In this post I will document some of the observations and conclusions I have come to in the process of hammering on the event handler functionality of SSIS, trying to see how it ticks, making sure I understand I can use it properly in my system, which is a multi-package system with some specific logging, exception handling, and monitoring requirements.
Background
I want to make use of event handlers to accomodate the operational logging needs of the overall system, which will encompass multiple SSIS packages and external "job control" and monitoring applications. (By "operational logging" I mean a level of domain-specific logging that is apart from the purely mechanical logging that is built into SSIS). (For the record, I'm decoupling my operational logging from the SSIS logging, but I will be able to link them after the fact because all operational log entries will store the ExecutionInstanceGUID, which I can use to link back to the SSIS logs if need be. I'm also storing the ExecutionInstanceGUID in the exception log, which I'm hoping will afford the system with some pretty sweet monitoring and troubleshooting capabilities.)
Getting back to my operational logging needs: For example, I need to log when a package starts and finishes (again, separately from the built-in SSIS logging), with a different "finished" log entry for success and failure. I was also hoping to use the OnError event handler at the package level to log exceptions, and maybe also to use the OnProgress event for logging incremental progress for long-running packages. One of the reasons I wanted to standardize these things in event handlers is that I could remove these concerns from future package developers in this system by creating a package template that included the proper event handlers.
My Issues
With all due respect to the SSIS development team (which clearly has done a pretty awesome job overall with SSIS), here are my issues with SSIS event handlers:
a) OnError cannot stop the flow of execution. It's nice that I can use this to log errors (though it would result in a lot of duplicate logging--see C below), but as a centralized error handler in the sense of structured error handling, it's not useful. I realize that this was probably the intent of the designers, but to me an effective exception handler takes control of the flow of execution, somewhat like a 500;100 custom error page in classic ASP or a Catch block in C# or Java. The MaximumErrorCount property provides some relief in this area.

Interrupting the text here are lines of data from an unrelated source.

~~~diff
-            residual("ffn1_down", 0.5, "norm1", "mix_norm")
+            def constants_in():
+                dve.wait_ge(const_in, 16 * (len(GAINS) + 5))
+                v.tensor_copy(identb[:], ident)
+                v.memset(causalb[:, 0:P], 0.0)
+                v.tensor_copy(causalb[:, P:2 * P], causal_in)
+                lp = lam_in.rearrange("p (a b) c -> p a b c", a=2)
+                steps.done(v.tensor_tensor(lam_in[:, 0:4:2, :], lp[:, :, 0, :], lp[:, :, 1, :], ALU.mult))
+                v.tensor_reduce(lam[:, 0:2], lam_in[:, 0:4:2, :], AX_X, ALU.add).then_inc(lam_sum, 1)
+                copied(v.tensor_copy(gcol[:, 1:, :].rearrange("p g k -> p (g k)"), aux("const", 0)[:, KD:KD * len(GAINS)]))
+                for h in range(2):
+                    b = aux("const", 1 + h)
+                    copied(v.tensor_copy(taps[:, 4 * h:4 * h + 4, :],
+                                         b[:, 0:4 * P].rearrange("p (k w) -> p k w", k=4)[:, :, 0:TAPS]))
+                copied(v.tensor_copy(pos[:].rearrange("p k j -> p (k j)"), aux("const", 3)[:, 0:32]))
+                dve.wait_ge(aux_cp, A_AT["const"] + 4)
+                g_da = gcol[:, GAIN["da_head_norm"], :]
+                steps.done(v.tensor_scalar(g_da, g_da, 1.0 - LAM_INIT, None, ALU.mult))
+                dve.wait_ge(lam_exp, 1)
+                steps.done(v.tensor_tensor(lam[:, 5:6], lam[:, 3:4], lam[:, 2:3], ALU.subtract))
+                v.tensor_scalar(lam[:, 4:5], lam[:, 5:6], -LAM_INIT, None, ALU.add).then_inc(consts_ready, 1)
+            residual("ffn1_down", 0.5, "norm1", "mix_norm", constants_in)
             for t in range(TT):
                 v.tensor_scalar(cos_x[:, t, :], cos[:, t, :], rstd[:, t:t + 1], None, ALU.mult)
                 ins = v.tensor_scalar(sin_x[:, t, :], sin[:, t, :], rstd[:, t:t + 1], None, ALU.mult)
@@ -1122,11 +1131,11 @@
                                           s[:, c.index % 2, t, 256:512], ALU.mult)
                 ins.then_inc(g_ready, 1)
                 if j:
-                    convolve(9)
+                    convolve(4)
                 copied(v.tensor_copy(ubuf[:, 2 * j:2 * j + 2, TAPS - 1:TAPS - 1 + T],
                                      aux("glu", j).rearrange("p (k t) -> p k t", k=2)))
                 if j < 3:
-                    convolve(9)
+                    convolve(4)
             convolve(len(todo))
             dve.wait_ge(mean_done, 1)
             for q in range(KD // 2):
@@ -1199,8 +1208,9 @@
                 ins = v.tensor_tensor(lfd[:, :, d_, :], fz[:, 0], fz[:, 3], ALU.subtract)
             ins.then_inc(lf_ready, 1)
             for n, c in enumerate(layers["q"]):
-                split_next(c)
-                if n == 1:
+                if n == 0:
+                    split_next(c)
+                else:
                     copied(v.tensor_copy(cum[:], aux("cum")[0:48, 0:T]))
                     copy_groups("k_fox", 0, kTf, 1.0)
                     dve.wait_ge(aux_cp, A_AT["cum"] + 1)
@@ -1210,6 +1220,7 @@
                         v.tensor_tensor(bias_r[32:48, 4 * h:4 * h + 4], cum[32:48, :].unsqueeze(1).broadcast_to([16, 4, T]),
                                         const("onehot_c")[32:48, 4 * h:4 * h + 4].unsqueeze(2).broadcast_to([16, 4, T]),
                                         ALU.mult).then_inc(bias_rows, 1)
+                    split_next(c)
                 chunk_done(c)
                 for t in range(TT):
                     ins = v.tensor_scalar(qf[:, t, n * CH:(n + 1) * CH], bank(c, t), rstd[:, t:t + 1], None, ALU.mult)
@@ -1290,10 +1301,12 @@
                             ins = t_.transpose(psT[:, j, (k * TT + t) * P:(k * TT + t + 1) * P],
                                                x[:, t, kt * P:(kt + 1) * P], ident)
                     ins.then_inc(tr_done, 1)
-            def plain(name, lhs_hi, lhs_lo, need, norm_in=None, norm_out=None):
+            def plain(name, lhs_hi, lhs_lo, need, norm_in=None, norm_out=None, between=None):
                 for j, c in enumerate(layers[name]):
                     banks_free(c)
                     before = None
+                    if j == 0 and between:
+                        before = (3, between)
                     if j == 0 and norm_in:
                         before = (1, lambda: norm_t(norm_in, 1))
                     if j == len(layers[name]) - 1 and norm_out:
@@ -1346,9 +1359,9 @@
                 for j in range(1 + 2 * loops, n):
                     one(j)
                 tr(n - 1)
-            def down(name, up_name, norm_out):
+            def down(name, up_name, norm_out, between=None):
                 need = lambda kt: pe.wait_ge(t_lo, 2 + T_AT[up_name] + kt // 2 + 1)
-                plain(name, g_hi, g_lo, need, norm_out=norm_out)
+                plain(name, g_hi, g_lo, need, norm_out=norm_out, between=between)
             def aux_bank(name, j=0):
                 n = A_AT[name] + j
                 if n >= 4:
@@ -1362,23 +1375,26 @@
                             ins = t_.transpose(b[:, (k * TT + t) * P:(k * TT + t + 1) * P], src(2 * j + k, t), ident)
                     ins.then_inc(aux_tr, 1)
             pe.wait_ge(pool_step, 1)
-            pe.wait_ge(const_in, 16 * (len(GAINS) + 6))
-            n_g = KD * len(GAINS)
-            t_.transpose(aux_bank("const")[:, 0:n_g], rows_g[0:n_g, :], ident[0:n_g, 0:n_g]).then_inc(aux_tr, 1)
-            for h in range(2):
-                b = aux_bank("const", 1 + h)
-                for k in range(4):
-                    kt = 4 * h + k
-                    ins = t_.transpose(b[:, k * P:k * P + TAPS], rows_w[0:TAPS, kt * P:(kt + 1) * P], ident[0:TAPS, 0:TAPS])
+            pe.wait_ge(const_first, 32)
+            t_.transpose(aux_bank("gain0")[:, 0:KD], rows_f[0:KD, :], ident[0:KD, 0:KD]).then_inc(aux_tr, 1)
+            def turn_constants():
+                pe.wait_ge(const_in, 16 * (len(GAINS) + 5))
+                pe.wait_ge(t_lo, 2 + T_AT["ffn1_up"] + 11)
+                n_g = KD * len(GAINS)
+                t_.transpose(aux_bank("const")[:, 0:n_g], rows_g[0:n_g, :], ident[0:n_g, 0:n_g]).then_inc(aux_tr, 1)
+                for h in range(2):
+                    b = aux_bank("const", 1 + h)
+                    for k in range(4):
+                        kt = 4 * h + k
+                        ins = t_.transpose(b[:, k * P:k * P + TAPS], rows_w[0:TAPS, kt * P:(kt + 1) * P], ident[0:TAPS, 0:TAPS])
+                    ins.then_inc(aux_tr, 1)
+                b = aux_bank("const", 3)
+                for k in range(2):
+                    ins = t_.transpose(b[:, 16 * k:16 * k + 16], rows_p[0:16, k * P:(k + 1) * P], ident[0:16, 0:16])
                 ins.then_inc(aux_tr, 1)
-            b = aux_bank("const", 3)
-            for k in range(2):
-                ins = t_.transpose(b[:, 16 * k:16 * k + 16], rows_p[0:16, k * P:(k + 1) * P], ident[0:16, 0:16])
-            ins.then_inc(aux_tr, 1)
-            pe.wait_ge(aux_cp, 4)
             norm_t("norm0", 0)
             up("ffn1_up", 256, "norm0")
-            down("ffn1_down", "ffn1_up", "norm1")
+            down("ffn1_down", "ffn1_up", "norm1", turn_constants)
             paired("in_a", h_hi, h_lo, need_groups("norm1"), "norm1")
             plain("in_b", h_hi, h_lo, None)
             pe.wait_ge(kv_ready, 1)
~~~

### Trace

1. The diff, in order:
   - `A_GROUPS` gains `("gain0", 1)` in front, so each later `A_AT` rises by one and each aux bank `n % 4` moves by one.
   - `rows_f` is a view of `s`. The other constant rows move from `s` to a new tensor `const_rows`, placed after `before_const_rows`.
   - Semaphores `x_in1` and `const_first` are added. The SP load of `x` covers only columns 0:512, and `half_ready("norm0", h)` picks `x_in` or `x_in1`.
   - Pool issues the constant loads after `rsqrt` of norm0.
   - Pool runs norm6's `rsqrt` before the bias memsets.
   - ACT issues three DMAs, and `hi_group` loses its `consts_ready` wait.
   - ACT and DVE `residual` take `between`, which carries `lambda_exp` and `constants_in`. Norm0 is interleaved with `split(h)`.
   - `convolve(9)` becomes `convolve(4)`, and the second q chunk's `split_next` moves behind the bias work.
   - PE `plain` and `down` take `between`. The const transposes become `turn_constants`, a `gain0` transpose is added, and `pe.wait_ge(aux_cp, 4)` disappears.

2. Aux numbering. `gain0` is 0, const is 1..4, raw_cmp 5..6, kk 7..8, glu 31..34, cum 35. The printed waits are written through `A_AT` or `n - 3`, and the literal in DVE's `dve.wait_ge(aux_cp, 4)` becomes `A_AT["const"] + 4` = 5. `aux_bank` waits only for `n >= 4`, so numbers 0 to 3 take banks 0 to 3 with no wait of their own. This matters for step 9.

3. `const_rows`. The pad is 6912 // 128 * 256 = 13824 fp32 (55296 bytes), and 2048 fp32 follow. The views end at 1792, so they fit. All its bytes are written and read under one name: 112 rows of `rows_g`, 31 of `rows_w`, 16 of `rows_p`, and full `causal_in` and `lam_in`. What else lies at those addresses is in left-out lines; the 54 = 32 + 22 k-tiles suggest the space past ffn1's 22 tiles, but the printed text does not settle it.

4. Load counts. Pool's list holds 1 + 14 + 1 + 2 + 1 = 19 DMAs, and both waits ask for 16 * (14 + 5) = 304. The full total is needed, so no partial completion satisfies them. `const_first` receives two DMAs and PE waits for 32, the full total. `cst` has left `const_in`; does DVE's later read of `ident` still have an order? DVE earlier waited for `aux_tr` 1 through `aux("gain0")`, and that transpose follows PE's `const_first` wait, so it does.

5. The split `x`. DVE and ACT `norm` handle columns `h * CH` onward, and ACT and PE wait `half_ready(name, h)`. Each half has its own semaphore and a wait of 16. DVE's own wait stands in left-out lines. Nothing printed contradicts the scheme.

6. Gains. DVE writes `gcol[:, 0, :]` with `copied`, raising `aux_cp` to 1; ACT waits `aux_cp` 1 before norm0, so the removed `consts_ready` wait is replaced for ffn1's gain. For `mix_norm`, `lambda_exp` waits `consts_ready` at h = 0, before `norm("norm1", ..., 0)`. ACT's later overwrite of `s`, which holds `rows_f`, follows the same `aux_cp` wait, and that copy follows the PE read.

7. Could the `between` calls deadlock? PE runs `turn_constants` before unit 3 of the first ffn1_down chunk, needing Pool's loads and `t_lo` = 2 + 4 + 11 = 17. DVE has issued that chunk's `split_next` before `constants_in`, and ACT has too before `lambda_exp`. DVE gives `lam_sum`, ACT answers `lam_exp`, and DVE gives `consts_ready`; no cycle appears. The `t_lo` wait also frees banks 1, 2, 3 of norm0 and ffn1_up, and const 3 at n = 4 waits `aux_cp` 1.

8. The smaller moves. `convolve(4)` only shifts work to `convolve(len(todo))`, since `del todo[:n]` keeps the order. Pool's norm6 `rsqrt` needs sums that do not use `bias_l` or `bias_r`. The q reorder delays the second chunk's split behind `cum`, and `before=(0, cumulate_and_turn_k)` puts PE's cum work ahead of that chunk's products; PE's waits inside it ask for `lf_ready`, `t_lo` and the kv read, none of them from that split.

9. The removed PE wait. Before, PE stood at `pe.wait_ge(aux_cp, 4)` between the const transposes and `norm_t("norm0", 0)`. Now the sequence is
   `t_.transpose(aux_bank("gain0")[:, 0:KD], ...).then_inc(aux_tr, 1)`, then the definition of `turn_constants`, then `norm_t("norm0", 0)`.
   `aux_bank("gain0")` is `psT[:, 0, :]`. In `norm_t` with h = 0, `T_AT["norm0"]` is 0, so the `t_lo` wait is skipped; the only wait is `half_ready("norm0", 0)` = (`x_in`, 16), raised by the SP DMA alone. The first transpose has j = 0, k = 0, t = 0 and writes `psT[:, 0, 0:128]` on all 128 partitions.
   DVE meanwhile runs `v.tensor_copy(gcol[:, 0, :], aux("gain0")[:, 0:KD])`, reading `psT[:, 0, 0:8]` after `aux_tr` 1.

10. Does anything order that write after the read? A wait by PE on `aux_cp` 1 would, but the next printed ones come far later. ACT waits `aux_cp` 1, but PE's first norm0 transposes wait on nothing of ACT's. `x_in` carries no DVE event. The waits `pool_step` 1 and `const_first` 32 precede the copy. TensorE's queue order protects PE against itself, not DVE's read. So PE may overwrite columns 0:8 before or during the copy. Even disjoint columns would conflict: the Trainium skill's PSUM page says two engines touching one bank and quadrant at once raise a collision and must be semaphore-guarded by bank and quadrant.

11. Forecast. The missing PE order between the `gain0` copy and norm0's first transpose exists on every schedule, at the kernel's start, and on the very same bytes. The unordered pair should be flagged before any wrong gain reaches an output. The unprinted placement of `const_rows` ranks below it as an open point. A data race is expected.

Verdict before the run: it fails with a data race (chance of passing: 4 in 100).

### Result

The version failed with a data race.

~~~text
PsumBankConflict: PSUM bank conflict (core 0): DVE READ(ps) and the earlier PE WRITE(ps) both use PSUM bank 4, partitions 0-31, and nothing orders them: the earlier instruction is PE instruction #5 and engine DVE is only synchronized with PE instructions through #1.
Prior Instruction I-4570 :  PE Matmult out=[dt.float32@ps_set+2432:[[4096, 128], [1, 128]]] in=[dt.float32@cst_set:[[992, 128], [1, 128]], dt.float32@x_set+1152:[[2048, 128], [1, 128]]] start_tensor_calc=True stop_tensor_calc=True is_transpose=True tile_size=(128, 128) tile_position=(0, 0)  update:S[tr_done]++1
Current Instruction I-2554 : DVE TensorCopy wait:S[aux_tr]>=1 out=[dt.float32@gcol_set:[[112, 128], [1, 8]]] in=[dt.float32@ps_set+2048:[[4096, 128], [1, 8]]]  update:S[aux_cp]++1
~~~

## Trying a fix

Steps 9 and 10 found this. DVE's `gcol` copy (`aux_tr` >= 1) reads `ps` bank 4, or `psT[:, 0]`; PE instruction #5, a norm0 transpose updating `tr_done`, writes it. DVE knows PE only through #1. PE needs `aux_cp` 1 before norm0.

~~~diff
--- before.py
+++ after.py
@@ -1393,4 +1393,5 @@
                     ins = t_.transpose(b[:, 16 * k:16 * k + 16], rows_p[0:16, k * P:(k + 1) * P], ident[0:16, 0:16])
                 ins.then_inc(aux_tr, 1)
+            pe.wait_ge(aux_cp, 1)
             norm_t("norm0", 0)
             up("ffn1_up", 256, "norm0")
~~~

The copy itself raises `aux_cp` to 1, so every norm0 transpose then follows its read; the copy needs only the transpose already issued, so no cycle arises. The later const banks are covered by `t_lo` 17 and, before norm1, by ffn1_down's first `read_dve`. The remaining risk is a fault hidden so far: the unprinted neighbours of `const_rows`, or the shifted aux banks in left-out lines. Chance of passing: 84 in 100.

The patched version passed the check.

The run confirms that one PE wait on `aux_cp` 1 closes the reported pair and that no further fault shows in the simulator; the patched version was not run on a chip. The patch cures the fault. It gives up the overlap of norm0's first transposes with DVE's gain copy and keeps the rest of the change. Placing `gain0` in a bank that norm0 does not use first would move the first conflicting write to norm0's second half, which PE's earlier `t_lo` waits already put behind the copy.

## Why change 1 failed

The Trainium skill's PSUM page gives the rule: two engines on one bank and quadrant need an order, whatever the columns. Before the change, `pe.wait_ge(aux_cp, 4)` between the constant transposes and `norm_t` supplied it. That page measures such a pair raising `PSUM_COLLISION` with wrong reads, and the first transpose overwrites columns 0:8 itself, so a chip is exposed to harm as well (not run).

b) Cannot debug script tasks in event handlers. This appears to be a bug. I can't get the debugger to stop on a line of code in a script task in an event handler. Strangely, if I set a break point in a script task in an event handler, a VBA code window will pop up for the first script task in the package (even though the breakpoint is not set in that task), but there will never be a break in the task where I set my breakpoint.
c) Events are not discriminating enough--they fire too often. For example, if I create an OnPostExecute event handler at the package level on a package with one sequence container and three chained script tasks, the *package-level* OnPostExecute event handler will fire *five times*! That means that if I want to use the package-level OnPostExecute event handler to, for example, log when a package is finished, I have to put an explicit filter in the code of a script task to test the SourceName or SourceID system variables to determine where the event is firing from. And what if I don't want to use a script task? I'd have to put a script task in front of the task I really wanted to use, with a precedence constraint, just to ensure that the real task I want does not get called when it doesn't need to. I don't like it, but it looks like this is what we're stuck with. (This post also describes further the behavior I've observed with OnError firing extra times [1].)
I have found one technique to be useful to help ignore the extra firings of an event handler (this code assumes you have put the variables SourceName and PackageName in the ReadOnlyVariables field on the script dialog):
Public Sub Main()
'Assume success
Dts.TaskResult = Dts.Results.Success
If Dts.Variables("SourceName").Value.ToString() = _
Dts.Variables("PackageName").Value.ToString() Then
System.Windows.Forms.MessageBox.Show("Package OnPostExecute")
End If
End Sub
This code is from a script task in the pacakge-level OnPostExecute event handler. I'm planning to use as a simplifying assumption the principle that, in general, I'm not going to use event handlers below the package level, so this branching logic will probably be standard in all of my package-level handlers. Hopefully there is not a performance hit from dozens or hundreds of useless OnPostExecute events firing and being ignored in this way.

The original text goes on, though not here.